10 Sobre este texto derramaram-se rios de tinta. Mas poucos aprofundaram nele para observar que se trata de uma dura crítica a todo o fausto das igrejas erguidas por católicos e protestantes. À mulher samaritana, Jesus diz muito claramente que no futuro ou, melhor, já desde aquele momento vão importar muito pouco tanto o Templo de Jerusalém como as catedrais que um dia levantariam em seu nome, já que nada disso é importante para render culto ao Deus que habita no coração das pessoas e não na escuridão e magnificência dos templos.

Devo estender-me sobre esta seção porque há algumas coisas que gostaria de perguntar ao sr. Arias. De onde tirou que Jesus flerta com a samaritana? Que tipo de seriedade exegética pode extrair deste texto um flerte?

Aprofundemos um pouco no contexto de João cap. 4, de onde se extrai esta porção. Recordemos, porque é necessário analisar o contexto fielmente, que a separação em capítulos e versículos é posterior à escrita dos Evangelhos. Portanto, se começarmos a ler o Evangelho de João desde o princípio, podemos distinguir algumas seções que precedem esta citação e que nos podem ajudar a obter uma ideia mais precisa do sentido geral do escrito. Estas seções são, começando desde o sumário da seleção dos apóstolos em diante:

  • Seleção dos apóstolos
  • Bodas em Caná da Galileia
  • Purificação do Templo por ocasião da Páscoa
  • Conversa com Nicodemos
  • Testemunho de João Batista
  • Testemunho aos Samaritanos
  • Regresso à Galileia

Pode-se escrever um livro sobre estas seções do Evangelho de João. De fato, muitas obras foram escritas sobre este Evangelho, tão diferente dos outros três. Por isso me perdoam se passo a voo de pássaro sobre este tema para não me estender desnecessariamente, já que o escrito do sr. Arias continua longo e amplo também. De todo modo, vamos para longo, porque há muito para ver.

Uma característica da apresentação joanina do Evangelho é o que chamaremos de dualidade de conceitos. João apresenta vários conceitos em pares e desenvolve um argumento sutil usando esses pares, às vezes opostos (como a luz e a escuridão) e outras vezes concorrentes (água e espírito, ou água e sangue). Esses pares entrelaçam-se de formas variadas e têm a particularidade de incitar o leitor à contemplação do mistério da Encarnação de Jesus e de seu propósito. João prefere fazer-nos pensar e contemplar em lugar de explicar as coisas. Este tratamento singular não deixa de lado o desenvolvimento lógico do Evangelho, mas está em plena harmonia com ele. A seleção dos apóstolos é a porta que João abre para introduzir-nos ao resto da narração. Os eleitos creem imediatamente na messianidade de Jesus, que lhes deixa entrever o propósito de seu ministério: a revelação de Deus a Israel. A Natanael Ele exprime a promessa “Coisas maiores do que estas verás, e em verdade te digo que verás os céus abertos e os anjos de Deus subindo e descendo sobre o Filho do Homem.”
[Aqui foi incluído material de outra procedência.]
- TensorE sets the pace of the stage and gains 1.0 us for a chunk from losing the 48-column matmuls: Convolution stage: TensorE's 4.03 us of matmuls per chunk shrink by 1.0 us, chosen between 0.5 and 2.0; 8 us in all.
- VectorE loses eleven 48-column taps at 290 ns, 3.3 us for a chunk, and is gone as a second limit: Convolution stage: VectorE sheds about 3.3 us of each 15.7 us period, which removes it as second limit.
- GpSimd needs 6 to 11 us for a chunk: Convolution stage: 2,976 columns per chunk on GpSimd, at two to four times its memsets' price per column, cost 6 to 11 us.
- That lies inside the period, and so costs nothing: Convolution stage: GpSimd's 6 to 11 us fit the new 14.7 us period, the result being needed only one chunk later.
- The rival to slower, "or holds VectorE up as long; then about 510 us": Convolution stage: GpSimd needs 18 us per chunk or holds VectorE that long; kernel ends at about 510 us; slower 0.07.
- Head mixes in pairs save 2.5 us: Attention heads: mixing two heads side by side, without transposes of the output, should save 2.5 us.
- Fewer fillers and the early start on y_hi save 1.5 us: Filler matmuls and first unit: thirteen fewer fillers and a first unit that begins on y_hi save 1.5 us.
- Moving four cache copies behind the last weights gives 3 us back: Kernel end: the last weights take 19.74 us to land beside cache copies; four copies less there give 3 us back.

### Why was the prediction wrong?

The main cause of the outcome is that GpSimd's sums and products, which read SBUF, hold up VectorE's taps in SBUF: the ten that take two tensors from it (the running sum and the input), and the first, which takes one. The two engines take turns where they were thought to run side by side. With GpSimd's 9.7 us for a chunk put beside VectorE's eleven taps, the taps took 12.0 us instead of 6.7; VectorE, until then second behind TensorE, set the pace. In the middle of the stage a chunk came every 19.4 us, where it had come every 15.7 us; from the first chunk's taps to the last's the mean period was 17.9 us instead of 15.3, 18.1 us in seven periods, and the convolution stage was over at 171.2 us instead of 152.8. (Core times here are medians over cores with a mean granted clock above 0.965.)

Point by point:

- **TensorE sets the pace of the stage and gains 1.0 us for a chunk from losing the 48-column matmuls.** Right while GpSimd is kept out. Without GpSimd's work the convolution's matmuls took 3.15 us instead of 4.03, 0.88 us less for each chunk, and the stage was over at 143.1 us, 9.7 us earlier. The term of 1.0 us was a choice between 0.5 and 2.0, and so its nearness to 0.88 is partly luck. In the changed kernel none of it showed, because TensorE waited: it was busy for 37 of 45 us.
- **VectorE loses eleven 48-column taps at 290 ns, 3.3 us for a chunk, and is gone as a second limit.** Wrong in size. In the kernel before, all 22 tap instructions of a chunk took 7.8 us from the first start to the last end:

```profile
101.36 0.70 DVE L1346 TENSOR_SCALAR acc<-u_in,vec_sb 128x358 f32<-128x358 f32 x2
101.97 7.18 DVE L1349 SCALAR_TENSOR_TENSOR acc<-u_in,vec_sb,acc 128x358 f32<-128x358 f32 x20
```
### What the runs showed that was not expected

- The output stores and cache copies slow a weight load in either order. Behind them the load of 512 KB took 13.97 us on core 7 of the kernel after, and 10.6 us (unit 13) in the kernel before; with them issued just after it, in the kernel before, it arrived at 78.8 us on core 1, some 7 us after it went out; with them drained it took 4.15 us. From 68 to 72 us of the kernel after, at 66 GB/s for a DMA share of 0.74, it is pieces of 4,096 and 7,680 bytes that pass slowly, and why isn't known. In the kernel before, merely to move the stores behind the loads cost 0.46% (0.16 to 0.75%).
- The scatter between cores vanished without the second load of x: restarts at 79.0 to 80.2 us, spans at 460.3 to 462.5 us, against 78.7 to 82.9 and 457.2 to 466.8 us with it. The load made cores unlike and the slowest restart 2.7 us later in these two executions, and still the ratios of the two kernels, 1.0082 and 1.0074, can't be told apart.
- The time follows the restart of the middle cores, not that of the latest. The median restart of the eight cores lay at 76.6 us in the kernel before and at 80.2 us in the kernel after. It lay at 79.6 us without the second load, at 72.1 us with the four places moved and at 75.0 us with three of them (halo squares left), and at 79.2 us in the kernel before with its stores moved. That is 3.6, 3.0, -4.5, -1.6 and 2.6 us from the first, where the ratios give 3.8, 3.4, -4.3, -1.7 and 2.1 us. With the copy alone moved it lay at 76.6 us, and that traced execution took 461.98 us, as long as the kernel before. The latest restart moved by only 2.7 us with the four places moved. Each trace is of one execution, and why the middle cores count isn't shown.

Note-se que Natanael é o israelita ideal (sincero, sem dobrez) que Jesus encontra debaixo da figueira (que é um símbolo de Israel como nação espiritualmente dedicada a Deus; recordar a maldição da figueira por sua falha em produzir frutos, que ocorre ao final do ministério de Jesus). Notar também que a contraposição de “anjos de Deus” e “Filho do Homem” é uma pré-revelação da divindade do Filho do Homem, a quem os anjos servem. Mas o que nos importa aqui é a semelhança da imagem com a visão de Jacó em Betel quando, sozinho na noite, vê a escada que leva ao trono de Deus e os anjos subindo e descendo ao trono de Deus. Para um judeu, esta imagem é uma imagem de forte significado. Natanael parece simbolizar este novo Jacó que vai ter a ventura de contemplar o renascimento de Israel de uma forma que nenhum antes suspeitara. Não segundo a carne, mas segundo o espírito.

Segue o relato das bodas de Caná. As bodas ficam sem vinho. É possível que este seja uma lembrança de Maria relatada a João mais tarde, mas vejamos como João o apresenta. O vinho é milagrosamente criado usando a “água da purificação” contida em seis talhas, que são apresentadas ao presidente do banquete cheias de vinho excelente. Este aprova, dizendo que o vinho melhor apareceu ao final e não, como era costume, no princípio da ceia. A dualidade de água e sangue (simbolizada pelo vinho) aparece aqui. Sabemos que o sacrifício de Jesus é necessário para que se realize a reunião da humanidade fiel com Deus: as bodas do Cordeiro. O vinho apresentado ao presidente é um tipo do sangue perfeito de Jesus que purifica (como a água das abluções) e que é aceito pelo Pai como justificação suficiente. João conclui o relato deste primeiro milagre resumindo “este foi o início dos sinais de Jesus, em Caná da Galileia; manifestou sua glória, e seus discípulos creram nele.” Notemos a contraposição com o relato da seleção dos apóstolos. Crer em Jesus implica receber uma revelação de sua glória. Outra dualidade entretecida neste fascinante relato de São João.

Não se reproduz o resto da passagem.